Civil Engineering

 

Date of this Version

Fall 12-6-2010

Comments

A DISSERTATION Presented to the Faculty of The Graduate College at the University of Nebraska In Partial Fulfillment of Requirements For the Degree of Doctor of Philosophy, Major: Engineering (Civil Engineering), Under the Supervision of Professor Christopher Y. Tuan. Lincoln, Nebraska: December, 2010
Copyright 2010 Jichong An

Abstract

Understanding the behavior of soil under blast loading is very important to engineers in mining, tunneling, and military construction. Due to the very complex structure of a soil mass it is very difficult to describe its constitutive relation, especially when it has different water contents and it is under blast loading conditions. New protective system designs subjected to blast loading need to be proved its validation prior to predict effect of explosive before implementation. Full-scale, buried explosive tests are costly. Finite element simulations play a significant role in the design of protective systems, for example a bottom platform of lightweight vehicles, against underground explosion.

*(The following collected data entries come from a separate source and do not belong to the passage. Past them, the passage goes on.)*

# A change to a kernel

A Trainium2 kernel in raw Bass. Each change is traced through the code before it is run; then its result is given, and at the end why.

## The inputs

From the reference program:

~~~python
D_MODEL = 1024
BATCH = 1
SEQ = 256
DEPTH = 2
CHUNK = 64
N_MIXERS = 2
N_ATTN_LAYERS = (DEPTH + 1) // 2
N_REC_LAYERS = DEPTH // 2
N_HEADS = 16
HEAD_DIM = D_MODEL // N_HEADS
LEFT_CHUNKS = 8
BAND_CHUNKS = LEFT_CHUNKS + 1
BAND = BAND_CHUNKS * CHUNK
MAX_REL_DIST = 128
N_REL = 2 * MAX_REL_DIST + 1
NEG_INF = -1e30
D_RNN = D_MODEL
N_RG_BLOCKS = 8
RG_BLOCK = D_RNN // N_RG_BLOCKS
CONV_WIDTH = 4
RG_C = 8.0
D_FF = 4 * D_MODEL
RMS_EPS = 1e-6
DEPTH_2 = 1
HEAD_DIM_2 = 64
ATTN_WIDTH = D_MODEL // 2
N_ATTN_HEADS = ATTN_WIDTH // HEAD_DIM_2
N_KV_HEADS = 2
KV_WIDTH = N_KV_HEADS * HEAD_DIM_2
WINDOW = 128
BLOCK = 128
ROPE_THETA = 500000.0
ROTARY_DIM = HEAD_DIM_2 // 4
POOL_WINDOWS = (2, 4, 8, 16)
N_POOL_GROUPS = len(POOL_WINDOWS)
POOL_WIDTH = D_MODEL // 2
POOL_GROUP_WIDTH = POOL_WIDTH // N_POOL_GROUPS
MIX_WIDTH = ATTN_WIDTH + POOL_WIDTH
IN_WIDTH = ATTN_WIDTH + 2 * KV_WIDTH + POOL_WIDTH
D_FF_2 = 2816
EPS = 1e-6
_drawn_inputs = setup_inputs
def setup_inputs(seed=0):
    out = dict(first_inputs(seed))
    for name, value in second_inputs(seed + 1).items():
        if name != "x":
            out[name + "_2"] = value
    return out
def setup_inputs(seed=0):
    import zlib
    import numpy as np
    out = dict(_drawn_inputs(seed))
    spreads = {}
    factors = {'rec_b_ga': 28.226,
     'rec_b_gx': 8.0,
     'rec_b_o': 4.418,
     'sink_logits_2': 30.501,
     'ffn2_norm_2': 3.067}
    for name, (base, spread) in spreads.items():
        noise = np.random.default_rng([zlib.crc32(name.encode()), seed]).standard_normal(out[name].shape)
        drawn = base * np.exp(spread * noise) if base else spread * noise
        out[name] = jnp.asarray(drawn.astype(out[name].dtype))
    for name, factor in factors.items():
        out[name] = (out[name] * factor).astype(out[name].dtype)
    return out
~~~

The Perzyna viscoplastic cap model has been shown to be a valid model for use in the simulations of dry soil behavior under both static and dynamic loading. This model is a dramatic improvement over the inviscid cap model for soil behavior under high strain rate loading, such as from an explosion. However, soil should be modeled as a three-phase porous media to accommodate various degrees of water saturation. This is especially true for the soil mass surrounding the source of energy release, as each of the three phases responds differently to shock loading. To improve the model accuracy, a revised model comprising a Gruneisen equation of state (EOS) for each of the three phases has been developed. These equations of state for solid, water and air have been integrated with a viscoplastic cap model to simulate behaviors of soil with different degrees of water saturation.

These EOS models as well as the viscoplastic cap model are implemented into LS-DYNA as user-supplied subroutines for numerical simulation of six explosive tests in dry soil as well as in saturated soil. The shock front time of arrival, the air pressure directly above the buried explosive, and the ejecta heights predicted by the revised cap model agree fairly well with the experimental data. Four elements from finite element mash are selected to observe three phases volume fractions change. There is noticeable improvement in the prediction of saturated soil behavior than dry soil behavior under blast loading. It is concluded that the revised model is adequate for blast loading behavior simulations for soil with different degrees of water saturation.